DATA TO EXAMINE |
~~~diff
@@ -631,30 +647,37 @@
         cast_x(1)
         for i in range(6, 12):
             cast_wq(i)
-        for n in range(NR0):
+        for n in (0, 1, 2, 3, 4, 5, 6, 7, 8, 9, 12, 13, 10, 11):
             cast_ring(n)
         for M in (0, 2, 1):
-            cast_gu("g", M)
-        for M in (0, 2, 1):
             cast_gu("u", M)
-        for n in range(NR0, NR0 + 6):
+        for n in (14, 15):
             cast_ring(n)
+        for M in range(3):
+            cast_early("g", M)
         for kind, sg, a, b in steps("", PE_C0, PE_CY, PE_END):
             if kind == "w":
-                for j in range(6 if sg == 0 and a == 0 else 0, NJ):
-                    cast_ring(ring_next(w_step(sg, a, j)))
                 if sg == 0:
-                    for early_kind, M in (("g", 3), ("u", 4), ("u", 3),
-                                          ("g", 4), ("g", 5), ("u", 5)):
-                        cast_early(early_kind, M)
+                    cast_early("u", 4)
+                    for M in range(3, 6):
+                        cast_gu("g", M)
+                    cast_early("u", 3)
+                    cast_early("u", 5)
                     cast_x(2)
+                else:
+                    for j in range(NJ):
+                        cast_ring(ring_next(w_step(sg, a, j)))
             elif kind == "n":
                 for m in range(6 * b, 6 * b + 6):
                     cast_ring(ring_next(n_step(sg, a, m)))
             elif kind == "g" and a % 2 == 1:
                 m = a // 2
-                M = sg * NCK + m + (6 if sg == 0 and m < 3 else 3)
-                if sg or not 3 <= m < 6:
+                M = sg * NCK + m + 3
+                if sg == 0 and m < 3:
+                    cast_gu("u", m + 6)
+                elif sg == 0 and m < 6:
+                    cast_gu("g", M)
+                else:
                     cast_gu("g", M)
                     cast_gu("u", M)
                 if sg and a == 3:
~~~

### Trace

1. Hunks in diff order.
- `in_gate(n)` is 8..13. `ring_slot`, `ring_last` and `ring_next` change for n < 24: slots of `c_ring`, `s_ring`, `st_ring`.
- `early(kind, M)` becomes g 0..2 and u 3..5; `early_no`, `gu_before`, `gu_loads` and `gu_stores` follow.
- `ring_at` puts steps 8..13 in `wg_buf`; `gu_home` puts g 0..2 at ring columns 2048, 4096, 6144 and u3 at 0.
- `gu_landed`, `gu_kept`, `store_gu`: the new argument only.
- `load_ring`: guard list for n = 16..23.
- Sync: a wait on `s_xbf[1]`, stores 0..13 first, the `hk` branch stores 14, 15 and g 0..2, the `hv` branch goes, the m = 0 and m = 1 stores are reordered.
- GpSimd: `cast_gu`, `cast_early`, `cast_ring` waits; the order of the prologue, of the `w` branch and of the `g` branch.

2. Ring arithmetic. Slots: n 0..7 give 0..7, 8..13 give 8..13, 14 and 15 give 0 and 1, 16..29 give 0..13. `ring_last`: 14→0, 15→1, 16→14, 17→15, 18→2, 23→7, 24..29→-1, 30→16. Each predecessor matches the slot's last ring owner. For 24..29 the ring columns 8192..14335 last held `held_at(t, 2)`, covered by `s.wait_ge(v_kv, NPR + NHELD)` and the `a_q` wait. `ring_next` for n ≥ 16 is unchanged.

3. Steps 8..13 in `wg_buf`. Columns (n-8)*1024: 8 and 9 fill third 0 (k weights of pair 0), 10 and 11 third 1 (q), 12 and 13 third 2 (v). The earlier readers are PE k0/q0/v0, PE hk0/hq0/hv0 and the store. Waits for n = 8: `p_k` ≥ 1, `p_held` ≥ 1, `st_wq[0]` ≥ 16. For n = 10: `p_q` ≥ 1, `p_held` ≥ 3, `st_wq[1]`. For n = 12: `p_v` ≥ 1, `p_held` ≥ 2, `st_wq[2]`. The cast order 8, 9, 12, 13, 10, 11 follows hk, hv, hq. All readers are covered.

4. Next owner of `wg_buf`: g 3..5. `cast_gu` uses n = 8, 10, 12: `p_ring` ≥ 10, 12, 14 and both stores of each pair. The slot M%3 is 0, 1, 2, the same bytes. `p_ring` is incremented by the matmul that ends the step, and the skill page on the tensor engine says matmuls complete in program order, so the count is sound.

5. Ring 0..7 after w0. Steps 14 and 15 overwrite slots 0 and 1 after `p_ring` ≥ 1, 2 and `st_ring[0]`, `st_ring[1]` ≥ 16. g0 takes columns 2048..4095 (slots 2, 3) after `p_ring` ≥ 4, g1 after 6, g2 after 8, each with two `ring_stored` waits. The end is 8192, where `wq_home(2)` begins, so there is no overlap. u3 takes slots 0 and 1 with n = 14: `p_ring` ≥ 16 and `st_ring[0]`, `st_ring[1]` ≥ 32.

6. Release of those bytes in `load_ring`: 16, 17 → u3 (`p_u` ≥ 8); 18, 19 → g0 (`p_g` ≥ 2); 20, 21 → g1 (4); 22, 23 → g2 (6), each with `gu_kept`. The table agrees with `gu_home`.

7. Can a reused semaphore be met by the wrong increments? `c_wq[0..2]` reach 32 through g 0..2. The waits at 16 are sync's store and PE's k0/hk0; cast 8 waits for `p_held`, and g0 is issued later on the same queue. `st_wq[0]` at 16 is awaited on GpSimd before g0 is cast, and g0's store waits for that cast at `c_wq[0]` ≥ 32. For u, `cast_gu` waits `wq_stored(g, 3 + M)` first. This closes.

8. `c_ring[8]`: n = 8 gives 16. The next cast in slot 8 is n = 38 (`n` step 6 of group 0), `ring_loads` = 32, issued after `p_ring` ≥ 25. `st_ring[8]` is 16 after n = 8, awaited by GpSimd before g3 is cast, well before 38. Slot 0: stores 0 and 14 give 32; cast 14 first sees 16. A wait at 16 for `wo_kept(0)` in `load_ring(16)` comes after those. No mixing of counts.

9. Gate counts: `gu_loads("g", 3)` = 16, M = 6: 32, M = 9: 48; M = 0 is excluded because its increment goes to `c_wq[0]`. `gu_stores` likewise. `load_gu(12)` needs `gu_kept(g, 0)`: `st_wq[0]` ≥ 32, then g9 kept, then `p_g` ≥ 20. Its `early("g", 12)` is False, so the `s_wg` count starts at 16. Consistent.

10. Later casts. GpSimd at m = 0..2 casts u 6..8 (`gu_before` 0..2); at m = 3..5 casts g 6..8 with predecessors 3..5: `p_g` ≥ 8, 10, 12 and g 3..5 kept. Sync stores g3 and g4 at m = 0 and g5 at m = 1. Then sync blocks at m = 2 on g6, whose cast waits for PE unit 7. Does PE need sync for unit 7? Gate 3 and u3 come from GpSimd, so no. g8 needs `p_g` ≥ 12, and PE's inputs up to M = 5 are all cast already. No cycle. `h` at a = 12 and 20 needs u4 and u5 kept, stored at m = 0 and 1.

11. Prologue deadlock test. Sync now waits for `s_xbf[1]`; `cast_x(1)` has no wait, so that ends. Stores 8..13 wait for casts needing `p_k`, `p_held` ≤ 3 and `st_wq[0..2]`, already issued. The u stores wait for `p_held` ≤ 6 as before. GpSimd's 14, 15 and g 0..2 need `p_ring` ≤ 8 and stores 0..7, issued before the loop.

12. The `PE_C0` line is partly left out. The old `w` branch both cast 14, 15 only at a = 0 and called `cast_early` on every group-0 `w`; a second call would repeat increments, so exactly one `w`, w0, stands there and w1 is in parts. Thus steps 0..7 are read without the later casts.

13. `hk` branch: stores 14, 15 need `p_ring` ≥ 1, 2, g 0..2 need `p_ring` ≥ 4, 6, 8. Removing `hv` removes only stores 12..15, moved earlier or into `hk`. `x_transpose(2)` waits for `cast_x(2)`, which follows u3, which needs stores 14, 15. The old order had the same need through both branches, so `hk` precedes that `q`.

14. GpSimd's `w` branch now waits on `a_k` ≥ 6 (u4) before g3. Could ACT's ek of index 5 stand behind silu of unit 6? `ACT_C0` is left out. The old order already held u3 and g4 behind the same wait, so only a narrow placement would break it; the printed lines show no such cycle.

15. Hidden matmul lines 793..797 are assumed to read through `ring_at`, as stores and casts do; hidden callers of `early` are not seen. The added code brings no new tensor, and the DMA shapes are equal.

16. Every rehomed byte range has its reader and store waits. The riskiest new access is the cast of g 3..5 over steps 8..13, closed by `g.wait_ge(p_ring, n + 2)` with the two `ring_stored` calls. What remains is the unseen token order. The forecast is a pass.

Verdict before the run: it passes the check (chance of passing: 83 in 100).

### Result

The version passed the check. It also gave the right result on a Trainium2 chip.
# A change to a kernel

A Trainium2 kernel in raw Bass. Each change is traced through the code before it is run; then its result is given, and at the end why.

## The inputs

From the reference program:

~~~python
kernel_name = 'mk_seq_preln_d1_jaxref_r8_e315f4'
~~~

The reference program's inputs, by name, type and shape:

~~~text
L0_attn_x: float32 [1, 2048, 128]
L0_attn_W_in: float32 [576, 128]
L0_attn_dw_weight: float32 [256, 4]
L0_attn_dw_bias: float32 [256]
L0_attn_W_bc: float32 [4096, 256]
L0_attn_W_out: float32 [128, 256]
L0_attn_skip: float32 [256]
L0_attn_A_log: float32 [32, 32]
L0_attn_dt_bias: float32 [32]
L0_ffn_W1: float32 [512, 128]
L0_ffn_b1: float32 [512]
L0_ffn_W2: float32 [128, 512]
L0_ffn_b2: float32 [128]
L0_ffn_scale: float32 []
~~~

* * *

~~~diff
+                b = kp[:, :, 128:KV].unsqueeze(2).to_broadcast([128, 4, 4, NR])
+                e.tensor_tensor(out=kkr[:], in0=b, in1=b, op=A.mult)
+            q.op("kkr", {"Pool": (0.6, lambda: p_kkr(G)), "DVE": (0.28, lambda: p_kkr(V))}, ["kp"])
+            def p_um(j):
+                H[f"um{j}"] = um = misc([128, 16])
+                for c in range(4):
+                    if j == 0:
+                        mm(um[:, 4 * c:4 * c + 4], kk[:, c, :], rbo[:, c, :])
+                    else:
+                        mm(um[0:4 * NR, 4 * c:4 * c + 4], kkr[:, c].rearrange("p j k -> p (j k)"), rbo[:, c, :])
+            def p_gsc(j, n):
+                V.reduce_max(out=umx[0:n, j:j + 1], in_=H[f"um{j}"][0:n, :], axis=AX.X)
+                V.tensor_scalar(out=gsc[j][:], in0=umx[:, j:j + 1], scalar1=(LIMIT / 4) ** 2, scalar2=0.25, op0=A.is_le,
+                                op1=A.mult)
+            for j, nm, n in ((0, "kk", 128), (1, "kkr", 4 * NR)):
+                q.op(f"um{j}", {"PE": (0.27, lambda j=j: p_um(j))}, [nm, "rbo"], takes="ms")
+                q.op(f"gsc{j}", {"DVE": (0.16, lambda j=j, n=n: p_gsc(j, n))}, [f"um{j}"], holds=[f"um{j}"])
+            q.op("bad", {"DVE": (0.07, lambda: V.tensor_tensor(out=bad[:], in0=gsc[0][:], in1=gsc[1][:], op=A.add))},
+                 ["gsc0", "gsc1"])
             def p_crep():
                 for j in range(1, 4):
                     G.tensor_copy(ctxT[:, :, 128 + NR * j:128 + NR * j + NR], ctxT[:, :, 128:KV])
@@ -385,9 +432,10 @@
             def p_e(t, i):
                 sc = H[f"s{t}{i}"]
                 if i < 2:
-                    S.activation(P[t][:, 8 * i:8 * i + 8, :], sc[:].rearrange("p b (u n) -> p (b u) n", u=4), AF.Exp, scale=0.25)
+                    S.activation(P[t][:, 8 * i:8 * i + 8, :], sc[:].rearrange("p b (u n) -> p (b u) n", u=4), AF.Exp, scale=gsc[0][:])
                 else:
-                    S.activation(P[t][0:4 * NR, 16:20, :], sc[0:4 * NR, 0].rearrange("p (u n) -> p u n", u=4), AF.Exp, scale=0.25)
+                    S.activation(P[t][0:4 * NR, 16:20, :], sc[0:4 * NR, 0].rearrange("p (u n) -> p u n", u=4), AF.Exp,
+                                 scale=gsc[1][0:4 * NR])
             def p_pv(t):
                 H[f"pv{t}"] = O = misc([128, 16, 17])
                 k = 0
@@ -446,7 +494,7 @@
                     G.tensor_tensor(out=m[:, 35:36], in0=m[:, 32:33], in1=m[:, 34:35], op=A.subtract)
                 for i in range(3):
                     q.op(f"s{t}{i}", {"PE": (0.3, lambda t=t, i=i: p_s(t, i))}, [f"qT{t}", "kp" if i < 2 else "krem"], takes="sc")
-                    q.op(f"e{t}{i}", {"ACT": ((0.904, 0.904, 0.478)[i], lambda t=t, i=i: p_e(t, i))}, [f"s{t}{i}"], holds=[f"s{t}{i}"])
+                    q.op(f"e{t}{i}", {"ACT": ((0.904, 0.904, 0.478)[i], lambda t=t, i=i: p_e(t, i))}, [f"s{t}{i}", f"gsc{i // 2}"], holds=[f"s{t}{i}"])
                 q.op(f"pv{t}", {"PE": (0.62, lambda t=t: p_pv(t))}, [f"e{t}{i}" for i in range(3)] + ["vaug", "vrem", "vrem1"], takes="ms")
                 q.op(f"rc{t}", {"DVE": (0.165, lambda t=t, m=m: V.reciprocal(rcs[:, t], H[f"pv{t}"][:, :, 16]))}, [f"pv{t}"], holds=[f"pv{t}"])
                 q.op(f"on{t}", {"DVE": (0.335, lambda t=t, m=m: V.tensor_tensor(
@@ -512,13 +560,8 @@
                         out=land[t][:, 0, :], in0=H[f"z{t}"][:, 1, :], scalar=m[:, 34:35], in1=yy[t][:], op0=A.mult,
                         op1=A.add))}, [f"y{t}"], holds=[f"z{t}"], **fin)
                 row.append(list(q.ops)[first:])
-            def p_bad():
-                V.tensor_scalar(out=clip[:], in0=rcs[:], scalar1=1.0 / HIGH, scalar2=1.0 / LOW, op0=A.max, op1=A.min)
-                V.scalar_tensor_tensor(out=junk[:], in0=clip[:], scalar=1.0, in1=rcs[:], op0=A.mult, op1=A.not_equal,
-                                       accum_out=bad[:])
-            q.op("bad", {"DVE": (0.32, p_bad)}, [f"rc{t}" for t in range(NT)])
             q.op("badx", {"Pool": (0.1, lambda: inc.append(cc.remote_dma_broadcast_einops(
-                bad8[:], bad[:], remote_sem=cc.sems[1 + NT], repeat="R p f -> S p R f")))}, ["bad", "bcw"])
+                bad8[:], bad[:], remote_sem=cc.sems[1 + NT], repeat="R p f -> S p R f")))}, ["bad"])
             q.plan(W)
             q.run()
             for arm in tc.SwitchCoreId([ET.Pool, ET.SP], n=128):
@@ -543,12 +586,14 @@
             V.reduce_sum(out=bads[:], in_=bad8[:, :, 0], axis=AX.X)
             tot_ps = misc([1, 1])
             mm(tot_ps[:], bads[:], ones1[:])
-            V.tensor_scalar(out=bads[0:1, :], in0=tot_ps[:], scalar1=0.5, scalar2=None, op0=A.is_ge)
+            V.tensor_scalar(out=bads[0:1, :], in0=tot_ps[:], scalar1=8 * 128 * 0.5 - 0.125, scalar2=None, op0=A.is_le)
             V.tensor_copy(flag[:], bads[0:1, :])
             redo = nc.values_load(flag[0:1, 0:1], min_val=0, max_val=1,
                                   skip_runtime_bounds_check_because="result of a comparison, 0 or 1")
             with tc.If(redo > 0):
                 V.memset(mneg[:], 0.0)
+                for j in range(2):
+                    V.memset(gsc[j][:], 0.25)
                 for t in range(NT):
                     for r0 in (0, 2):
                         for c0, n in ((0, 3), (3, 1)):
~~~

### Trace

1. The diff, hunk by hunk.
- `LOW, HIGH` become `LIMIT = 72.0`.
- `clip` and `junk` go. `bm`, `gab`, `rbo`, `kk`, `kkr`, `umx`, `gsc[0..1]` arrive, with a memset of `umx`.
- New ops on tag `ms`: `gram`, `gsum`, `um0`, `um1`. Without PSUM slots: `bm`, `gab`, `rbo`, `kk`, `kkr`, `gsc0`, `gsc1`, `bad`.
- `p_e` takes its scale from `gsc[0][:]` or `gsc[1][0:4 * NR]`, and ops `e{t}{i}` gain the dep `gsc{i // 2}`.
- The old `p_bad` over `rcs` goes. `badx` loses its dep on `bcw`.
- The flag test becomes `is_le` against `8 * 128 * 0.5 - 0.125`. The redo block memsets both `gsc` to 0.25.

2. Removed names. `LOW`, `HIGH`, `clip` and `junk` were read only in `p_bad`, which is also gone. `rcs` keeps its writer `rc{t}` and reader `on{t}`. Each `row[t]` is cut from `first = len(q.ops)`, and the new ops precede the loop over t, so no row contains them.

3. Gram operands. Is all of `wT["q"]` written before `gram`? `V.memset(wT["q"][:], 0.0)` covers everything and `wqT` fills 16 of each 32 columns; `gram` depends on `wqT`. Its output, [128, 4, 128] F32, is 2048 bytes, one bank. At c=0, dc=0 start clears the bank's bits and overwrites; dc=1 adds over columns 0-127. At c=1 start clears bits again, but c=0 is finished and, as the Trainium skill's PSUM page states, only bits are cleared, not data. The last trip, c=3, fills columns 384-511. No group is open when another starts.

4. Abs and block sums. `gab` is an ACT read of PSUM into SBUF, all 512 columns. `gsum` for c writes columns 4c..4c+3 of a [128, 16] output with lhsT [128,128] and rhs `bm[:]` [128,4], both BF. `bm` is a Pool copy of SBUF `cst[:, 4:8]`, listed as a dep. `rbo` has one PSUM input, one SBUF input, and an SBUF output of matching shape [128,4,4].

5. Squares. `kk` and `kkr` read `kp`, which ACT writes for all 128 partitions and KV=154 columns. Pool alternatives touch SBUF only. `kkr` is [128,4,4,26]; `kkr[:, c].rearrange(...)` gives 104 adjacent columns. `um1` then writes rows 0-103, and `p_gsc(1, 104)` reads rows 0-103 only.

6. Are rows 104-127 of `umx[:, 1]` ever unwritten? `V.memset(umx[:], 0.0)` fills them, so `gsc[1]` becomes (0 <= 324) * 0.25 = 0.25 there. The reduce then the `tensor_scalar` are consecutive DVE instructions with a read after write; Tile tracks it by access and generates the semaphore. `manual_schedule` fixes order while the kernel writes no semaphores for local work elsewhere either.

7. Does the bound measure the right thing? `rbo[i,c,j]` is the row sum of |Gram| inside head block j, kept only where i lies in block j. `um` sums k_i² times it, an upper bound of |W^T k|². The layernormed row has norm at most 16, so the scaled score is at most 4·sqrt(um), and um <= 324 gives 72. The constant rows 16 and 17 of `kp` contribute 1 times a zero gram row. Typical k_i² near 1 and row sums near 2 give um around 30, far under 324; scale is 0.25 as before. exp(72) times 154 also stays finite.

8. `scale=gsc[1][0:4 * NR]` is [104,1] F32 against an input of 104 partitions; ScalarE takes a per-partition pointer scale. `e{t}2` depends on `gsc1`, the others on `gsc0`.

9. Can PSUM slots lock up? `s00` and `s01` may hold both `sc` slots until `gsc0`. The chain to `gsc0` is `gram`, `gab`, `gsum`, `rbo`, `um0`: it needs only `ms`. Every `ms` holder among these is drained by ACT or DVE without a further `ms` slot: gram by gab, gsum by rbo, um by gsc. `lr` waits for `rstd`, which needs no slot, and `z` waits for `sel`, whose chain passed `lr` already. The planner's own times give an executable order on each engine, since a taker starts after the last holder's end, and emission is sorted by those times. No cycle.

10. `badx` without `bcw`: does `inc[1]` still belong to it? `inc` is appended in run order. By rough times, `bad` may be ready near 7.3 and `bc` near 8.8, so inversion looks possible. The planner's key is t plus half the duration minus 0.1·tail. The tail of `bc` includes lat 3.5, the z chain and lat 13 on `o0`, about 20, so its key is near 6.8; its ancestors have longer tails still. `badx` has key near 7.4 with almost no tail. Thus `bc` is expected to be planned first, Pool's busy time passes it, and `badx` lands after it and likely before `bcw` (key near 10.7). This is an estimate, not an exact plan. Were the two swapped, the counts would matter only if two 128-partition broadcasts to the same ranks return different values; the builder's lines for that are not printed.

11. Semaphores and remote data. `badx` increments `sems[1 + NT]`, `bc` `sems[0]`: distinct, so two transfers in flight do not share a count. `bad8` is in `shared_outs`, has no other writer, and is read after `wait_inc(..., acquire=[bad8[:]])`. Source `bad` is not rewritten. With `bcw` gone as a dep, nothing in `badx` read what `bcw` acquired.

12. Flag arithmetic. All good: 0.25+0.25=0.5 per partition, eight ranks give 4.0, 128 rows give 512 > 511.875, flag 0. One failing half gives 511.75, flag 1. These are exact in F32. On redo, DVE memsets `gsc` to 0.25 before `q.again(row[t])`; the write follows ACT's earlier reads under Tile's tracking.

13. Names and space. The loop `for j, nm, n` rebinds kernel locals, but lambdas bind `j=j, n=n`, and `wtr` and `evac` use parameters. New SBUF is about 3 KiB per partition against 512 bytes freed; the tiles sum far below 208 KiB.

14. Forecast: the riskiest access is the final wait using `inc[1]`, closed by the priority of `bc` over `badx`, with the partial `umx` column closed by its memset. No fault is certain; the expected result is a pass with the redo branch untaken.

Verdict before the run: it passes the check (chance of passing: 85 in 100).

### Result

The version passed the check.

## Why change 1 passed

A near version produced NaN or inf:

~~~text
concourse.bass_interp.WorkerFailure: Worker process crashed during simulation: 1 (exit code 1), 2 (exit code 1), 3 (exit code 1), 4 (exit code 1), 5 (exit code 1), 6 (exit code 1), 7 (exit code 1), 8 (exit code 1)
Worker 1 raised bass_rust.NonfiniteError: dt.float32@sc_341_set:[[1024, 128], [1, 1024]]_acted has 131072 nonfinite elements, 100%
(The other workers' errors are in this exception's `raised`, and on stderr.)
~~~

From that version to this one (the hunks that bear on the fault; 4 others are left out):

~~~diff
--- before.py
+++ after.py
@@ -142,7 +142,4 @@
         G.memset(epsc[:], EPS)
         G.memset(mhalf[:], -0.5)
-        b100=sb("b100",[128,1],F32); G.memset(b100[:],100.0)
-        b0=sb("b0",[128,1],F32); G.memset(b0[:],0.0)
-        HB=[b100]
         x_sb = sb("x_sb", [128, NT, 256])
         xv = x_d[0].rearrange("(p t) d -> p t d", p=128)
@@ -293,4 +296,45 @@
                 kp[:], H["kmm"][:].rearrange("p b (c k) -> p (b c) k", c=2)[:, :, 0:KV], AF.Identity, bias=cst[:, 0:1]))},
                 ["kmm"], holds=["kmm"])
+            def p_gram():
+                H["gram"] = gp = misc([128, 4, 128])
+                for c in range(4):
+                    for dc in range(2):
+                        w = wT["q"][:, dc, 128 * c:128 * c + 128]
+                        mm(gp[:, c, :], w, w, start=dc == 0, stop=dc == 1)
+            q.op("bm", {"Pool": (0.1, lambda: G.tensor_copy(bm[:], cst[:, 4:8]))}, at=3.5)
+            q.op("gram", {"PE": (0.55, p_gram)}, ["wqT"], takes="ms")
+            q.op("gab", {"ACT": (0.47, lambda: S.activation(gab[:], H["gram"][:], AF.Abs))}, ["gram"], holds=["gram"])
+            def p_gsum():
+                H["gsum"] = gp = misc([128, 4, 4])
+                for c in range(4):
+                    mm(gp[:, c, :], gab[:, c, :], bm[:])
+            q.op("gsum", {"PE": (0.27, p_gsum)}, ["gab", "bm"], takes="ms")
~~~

WHAT NEEDS TO BE DONE | Among the records, count every line where "matmul" appears. Reply with the total alone.

SOLVED EXERCISE | 2